[Start of Attachment]
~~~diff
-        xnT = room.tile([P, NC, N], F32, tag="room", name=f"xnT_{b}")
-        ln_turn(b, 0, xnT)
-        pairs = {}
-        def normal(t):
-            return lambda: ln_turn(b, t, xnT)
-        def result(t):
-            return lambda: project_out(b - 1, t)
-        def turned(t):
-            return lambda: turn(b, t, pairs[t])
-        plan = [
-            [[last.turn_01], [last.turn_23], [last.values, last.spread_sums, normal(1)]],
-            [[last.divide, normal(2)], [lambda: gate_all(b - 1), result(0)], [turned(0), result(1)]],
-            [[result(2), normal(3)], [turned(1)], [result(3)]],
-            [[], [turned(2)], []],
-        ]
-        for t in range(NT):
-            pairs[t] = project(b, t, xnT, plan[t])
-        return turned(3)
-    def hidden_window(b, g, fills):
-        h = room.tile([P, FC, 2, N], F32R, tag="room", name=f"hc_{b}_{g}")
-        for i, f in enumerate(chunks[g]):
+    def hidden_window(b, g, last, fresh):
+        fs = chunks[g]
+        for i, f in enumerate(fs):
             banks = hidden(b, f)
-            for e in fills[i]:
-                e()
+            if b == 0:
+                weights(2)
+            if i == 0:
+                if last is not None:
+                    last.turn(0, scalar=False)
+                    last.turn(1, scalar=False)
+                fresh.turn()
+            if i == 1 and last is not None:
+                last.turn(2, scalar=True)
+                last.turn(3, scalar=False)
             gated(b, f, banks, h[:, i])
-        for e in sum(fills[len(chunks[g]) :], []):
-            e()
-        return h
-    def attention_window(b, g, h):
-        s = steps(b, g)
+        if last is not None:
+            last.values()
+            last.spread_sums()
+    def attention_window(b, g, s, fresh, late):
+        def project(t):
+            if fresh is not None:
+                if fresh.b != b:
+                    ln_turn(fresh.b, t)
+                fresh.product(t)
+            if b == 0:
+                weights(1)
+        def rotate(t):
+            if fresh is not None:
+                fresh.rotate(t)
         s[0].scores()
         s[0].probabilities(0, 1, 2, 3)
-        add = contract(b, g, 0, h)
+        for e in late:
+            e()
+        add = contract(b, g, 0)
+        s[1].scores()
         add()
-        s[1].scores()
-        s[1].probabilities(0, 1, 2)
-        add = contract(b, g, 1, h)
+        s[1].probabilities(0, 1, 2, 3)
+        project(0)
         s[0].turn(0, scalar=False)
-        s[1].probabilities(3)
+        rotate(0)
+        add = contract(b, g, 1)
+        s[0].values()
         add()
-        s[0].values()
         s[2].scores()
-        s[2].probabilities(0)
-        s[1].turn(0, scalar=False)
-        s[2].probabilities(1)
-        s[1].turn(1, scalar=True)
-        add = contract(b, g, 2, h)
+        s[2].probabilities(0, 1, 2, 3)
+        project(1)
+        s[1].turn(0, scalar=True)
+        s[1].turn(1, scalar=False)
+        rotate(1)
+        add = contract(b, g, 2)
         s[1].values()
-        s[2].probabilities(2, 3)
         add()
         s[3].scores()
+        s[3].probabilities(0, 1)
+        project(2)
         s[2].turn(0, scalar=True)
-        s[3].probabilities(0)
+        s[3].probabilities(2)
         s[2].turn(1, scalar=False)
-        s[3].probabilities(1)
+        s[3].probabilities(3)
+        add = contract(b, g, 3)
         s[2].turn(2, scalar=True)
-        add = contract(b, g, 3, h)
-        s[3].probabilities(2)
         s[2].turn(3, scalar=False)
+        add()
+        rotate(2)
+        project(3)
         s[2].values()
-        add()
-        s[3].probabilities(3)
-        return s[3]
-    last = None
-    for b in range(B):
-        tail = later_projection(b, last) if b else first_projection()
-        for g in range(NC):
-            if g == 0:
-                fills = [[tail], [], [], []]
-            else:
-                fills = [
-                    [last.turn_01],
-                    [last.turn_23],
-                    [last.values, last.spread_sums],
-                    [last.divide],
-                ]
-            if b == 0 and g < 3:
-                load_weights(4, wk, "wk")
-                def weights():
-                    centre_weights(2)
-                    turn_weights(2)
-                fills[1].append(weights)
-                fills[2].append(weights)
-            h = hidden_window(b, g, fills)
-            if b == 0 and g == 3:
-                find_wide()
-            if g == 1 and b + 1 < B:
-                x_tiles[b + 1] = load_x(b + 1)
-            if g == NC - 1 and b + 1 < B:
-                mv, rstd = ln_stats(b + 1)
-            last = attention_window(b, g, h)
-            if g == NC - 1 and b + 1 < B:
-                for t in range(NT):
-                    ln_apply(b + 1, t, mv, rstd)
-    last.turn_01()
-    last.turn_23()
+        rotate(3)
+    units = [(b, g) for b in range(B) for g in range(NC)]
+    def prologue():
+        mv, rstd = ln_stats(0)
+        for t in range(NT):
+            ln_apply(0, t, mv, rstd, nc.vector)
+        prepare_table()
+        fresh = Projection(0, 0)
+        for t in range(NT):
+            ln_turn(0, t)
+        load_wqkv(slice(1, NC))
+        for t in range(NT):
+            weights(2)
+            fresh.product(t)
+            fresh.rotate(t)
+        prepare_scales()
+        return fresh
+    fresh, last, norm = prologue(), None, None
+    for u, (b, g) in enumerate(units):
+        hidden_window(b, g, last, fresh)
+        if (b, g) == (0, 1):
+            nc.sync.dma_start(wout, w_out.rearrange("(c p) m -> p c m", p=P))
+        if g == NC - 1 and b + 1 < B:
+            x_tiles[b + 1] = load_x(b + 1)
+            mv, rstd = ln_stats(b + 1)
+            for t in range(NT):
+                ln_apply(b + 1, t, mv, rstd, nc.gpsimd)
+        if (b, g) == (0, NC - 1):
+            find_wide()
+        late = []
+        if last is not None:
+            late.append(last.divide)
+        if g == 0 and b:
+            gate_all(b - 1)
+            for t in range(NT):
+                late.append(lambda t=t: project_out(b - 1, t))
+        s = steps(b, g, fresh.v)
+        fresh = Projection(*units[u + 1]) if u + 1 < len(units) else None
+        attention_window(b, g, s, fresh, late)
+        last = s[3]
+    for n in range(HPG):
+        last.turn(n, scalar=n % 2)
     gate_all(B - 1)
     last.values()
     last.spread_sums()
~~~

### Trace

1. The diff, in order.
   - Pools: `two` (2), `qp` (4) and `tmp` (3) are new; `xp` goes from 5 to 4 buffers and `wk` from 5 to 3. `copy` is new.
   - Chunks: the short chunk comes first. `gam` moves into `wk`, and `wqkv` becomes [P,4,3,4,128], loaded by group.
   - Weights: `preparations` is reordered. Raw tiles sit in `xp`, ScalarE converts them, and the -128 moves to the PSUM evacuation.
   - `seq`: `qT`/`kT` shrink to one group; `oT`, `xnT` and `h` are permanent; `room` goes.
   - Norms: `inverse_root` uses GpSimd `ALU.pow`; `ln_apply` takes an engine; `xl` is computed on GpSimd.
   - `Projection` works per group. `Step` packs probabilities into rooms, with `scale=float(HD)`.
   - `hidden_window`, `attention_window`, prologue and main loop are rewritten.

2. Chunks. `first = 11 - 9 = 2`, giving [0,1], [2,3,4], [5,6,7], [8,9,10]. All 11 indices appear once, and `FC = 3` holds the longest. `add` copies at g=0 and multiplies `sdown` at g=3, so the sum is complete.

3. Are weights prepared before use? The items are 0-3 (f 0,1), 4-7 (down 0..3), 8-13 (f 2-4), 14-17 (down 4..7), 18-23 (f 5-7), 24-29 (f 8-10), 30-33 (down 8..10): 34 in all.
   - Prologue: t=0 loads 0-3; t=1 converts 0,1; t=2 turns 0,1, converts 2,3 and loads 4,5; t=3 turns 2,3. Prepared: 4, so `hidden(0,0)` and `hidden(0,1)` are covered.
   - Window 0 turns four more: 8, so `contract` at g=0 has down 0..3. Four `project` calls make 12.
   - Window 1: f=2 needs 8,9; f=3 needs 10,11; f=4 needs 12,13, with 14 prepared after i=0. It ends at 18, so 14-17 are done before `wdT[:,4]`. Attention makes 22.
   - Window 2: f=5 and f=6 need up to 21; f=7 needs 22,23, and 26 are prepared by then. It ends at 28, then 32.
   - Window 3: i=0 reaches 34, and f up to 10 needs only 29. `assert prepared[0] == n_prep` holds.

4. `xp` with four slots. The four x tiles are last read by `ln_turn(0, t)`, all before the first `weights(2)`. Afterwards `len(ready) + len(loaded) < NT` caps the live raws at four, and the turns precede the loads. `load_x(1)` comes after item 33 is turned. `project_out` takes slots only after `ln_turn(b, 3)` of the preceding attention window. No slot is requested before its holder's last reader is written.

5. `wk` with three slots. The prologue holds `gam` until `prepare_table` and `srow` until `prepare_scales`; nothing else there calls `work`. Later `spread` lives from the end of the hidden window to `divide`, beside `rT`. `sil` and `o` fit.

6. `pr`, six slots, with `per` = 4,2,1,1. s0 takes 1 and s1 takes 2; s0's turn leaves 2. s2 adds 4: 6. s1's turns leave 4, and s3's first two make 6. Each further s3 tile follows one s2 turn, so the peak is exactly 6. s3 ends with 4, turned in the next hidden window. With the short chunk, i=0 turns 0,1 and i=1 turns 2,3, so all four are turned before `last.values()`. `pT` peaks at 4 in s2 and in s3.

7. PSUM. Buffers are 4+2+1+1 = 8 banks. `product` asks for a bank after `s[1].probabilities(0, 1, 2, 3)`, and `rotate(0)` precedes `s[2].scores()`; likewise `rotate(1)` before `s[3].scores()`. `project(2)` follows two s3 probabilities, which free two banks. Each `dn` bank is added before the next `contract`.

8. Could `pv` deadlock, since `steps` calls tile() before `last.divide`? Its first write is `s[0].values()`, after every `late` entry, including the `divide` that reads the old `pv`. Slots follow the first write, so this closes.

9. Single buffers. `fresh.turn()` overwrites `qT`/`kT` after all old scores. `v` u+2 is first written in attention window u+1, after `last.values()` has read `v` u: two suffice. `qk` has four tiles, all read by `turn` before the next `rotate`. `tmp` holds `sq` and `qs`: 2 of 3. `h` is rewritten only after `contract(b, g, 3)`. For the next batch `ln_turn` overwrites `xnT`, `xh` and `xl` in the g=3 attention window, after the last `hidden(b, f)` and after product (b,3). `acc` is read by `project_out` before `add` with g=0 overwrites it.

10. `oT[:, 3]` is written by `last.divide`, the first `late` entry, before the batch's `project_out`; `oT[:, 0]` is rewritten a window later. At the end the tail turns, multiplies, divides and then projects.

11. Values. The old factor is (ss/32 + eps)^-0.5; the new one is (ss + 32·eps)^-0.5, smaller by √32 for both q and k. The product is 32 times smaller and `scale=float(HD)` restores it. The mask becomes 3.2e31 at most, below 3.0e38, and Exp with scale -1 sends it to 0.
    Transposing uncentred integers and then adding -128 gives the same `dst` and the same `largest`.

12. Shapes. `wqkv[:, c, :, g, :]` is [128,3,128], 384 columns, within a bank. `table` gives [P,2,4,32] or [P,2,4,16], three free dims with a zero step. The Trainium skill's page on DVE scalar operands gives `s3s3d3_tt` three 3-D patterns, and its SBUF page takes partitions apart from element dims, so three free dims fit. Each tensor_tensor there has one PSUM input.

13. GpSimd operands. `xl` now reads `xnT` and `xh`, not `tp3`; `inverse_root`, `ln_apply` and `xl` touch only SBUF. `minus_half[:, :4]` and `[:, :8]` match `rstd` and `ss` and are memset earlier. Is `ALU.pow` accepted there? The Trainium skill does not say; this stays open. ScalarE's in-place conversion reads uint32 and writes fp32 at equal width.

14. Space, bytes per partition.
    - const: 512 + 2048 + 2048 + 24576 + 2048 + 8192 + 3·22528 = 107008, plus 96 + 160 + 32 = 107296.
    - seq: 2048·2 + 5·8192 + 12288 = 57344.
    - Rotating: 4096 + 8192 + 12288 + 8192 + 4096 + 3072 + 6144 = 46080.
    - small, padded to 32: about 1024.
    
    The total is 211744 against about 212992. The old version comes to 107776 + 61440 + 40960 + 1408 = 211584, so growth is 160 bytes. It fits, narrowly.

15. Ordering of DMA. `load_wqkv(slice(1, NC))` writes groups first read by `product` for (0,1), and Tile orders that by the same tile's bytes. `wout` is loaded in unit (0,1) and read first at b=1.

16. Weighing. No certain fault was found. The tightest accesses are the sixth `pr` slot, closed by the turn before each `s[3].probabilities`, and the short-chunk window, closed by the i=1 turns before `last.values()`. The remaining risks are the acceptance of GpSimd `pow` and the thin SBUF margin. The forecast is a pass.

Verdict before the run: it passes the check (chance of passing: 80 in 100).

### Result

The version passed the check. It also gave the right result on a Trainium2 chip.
[End of Attachment]
**TASK TO COMPLETE:** Retype the records above, but only those lines that fall between the line containing "with three slots." and the line containing "s2 and in s3.", with both of those lines included, exactly as written.

**RESULT OF THE TASK:**
5. `wk` with three slots. The prologue holds `gam` until `prepare_table` and `srow` until `prepare_scales`; nothing else there calls `work`. Later `spread` lives from the end of the hidden window to `divide`, beside `rT`. `sil` and `o` fit.

6. `pr`, six slots, with `per` = 4,2,1,1. s0 takes 1 and s1 takes 2; s0's turn leaves 2. s2 adds 4: 6. s1's turns leave 4, and s3's first two make 6. Each further s3 tile follows one s2 turn, so the peak is exactly 6. s3 ends with 4, turned in the next hidden window. With the short chunk, i=0 turns 0,1 and i=1 turns 2,3, so all four are turned before `last.values()`. `pT` peaks at 4 in s2 and in s3.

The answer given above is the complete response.